__Your instructions__
Lines from the start of the data through the line containing "fside_S2_0 = -0.00337071" must be given again exactly. Leave the others out.

○ ○ ○ ○ ○ ○ ○

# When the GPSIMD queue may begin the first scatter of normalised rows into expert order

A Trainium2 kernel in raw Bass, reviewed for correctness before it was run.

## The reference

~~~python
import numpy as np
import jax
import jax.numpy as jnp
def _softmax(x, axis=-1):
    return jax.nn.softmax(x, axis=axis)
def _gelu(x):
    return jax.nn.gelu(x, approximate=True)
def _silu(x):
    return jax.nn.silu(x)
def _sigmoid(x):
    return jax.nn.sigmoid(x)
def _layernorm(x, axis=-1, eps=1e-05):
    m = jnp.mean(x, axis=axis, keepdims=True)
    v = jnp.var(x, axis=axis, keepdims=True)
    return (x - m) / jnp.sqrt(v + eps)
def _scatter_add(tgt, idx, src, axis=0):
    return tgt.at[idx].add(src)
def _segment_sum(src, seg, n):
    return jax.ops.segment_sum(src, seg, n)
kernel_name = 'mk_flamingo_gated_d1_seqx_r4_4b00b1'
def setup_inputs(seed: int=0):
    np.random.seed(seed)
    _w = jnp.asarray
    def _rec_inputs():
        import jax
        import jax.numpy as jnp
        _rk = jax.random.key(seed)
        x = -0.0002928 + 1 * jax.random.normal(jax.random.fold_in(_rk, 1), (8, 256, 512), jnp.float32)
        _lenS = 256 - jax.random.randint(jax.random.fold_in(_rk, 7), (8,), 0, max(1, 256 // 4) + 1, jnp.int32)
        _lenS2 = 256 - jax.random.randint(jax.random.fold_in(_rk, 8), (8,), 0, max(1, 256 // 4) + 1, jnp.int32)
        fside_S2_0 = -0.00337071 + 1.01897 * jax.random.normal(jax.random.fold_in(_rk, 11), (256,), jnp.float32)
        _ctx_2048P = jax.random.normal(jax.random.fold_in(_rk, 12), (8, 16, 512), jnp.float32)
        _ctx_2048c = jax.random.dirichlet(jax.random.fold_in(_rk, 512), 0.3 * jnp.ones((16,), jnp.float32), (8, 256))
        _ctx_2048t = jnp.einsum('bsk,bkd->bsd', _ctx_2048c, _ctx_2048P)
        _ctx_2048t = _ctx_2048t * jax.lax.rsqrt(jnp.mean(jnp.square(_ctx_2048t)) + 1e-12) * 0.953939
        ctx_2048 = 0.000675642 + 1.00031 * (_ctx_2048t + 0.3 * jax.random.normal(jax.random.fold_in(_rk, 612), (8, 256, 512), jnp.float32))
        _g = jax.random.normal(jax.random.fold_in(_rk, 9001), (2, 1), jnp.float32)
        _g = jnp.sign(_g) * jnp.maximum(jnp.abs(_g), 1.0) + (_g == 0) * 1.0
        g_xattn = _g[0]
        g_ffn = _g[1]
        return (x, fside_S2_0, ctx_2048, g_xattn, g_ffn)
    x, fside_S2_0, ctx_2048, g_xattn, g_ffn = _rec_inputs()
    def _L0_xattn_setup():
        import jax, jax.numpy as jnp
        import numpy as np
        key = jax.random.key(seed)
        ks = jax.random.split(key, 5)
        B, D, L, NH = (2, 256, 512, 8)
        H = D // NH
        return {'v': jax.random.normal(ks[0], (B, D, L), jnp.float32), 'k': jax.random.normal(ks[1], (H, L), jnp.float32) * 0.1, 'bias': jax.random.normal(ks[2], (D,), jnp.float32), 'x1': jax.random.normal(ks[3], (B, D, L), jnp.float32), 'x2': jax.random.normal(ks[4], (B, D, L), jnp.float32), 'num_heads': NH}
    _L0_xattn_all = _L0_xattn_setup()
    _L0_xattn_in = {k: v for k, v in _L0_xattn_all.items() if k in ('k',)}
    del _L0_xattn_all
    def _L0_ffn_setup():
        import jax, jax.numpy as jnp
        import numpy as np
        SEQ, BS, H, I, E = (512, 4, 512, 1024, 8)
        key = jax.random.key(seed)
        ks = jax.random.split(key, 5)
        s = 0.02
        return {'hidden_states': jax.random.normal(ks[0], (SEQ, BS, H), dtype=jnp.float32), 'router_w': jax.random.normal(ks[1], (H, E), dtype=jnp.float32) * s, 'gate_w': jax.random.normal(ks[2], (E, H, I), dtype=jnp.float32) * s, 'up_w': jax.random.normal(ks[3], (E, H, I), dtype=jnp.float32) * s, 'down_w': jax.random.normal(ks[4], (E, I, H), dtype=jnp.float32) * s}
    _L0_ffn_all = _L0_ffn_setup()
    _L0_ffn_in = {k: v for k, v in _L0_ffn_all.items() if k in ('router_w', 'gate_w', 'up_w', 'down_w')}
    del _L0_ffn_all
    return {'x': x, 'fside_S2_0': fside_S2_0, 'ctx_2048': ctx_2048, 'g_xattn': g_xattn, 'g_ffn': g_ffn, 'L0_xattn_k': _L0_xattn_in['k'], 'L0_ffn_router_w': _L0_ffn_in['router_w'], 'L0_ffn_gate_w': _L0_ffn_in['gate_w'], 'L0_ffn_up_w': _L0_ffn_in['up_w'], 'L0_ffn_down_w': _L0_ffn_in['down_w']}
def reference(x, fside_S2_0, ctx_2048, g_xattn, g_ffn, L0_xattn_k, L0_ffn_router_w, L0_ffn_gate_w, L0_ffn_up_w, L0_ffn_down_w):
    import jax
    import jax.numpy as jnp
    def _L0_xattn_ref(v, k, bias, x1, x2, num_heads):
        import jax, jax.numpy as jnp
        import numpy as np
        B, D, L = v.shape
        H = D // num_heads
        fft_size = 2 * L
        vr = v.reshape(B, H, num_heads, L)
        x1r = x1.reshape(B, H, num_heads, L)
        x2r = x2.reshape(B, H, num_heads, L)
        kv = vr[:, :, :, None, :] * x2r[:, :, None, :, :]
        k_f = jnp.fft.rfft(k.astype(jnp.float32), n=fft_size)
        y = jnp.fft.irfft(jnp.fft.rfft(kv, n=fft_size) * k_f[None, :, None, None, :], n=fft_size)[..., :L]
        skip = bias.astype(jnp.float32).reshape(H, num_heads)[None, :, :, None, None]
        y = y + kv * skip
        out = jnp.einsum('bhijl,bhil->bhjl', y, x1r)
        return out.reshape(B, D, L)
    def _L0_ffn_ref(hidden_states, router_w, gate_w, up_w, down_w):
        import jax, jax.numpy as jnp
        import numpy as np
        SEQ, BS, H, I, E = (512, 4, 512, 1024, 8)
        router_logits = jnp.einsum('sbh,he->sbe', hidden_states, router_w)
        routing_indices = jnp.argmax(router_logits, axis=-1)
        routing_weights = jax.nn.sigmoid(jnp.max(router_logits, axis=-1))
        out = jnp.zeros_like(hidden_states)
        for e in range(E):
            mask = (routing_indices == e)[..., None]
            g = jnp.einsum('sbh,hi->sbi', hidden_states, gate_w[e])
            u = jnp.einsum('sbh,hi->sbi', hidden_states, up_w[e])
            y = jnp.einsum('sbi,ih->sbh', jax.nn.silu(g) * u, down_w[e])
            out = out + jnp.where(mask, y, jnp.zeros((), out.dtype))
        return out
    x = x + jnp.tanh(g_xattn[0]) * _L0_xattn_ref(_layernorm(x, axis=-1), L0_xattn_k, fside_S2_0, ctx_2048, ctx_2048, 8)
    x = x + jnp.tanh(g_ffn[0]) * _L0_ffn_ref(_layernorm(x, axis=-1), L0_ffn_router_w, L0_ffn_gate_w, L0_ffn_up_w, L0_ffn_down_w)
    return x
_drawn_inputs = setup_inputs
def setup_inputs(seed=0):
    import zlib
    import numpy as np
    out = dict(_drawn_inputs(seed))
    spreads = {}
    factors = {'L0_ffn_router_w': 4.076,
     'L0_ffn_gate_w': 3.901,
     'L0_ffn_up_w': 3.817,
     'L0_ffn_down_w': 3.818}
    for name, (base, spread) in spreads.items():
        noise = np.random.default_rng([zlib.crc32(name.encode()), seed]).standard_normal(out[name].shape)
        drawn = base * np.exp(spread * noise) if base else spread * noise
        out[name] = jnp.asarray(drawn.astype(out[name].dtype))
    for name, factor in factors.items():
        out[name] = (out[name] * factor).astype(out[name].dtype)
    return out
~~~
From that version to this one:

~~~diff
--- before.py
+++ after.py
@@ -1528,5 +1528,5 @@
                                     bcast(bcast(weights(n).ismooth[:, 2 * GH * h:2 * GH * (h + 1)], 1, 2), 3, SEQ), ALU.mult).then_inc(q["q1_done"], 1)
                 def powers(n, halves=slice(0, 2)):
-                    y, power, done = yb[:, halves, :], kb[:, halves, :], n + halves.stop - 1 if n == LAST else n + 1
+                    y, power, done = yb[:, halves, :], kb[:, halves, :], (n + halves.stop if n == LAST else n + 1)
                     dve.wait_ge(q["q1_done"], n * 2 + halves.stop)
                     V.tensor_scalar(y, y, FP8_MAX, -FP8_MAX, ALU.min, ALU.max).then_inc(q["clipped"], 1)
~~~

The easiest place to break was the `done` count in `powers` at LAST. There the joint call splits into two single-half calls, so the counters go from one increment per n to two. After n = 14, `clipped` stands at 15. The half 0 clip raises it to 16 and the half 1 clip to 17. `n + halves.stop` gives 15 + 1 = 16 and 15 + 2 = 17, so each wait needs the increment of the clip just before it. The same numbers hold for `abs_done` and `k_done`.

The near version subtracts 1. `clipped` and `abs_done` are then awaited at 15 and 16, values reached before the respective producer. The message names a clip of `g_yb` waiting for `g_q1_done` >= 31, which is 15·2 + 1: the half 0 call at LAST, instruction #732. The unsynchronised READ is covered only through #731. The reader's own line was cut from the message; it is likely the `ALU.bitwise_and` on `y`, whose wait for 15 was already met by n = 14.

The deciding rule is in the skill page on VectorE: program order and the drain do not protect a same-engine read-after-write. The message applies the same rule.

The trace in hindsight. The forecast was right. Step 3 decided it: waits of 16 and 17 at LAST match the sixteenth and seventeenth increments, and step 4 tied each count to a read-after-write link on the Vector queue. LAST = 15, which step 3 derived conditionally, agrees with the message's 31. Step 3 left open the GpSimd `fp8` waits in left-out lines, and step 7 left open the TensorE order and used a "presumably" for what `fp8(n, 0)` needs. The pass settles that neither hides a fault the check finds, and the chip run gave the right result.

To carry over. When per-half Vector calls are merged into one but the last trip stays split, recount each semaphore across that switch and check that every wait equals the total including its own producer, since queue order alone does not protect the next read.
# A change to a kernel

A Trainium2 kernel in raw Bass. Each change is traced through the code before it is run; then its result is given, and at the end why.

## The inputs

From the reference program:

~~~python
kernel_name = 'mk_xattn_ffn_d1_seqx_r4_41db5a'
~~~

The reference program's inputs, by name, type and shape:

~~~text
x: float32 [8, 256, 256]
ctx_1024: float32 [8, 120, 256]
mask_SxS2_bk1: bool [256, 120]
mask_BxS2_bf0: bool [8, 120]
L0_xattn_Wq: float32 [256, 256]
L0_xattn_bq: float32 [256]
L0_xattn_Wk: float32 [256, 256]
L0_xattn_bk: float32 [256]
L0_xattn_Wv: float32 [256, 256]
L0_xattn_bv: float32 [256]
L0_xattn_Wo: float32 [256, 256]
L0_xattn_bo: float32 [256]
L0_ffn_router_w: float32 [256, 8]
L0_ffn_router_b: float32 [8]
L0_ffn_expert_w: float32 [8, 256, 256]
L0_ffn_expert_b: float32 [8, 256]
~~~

○ ○ ○ ○ ○ ○ ○

__Your solution__
# When the GPSIMD queue may begin the first scatter of normalised rows into expert order

A Trainium2 kernel in raw Bass, reviewed for correctness before it was run.

## The reference

~~~python
import numpy as np
import jax
import jax.numpy as jnp
def _softmax(x, axis=-1):
    return jax.nn.softmax(x, axis=axis)
def _gelu(x):
    return jax.nn.gelu(x, approximate=True)
def _silu(x):
    return jax.nn.silu(x)
def _sigmoid(x):
    return jax.nn.sigmoid(x)
def _layernorm(x, axis=-1, eps=1e-05):
    m = jnp.mean(x, axis=axis, keepdims=True)
    v = jnp.var(x, axis=axis, keepdims=True)
    return (x - m) / jnp.sqrt(v + eps)
def _scatter_add(tgt, idx, src, axis=0):
    return tgt.at[idx].add(src)
def _segment_sum(src, seg, n):
    return jax.ops.segment_sum(src, seg, n)
kernel_name = 'mk_flamingo_gated_d1_seqx_r4_4b00b1'
def setup_inputs(seed: int=0):
    np.random.seed(seed)
    _w = jnp.asarray
    def _rec_inputs():
        import jax
        import jax.numpy as jnp
        _rk = jax.random.key(seed)
        x = -0.0002928 + 1 * jax.random.normal(jax.random.fold_in(_rk, 1), (8, 256, 512), jnp.float32)
        _lenS = 256 - jax.random.randint(jax.random.fold_in(_rk, 7), (8,), 0, max(1, 256 // 4) + 1, jnp.int32)
        _lenS2 = 256 - jax.random.randint(jax.random.fold_in(_rk, 8), (8,), 0, max(1, 256 // 4) + 1, jnp.int32)
        fside_S2_0 = -0.00337071 + 1.01897 * jax.random.normal(jax.random.fold_in(_rk, 11), (256,), jnp.float32)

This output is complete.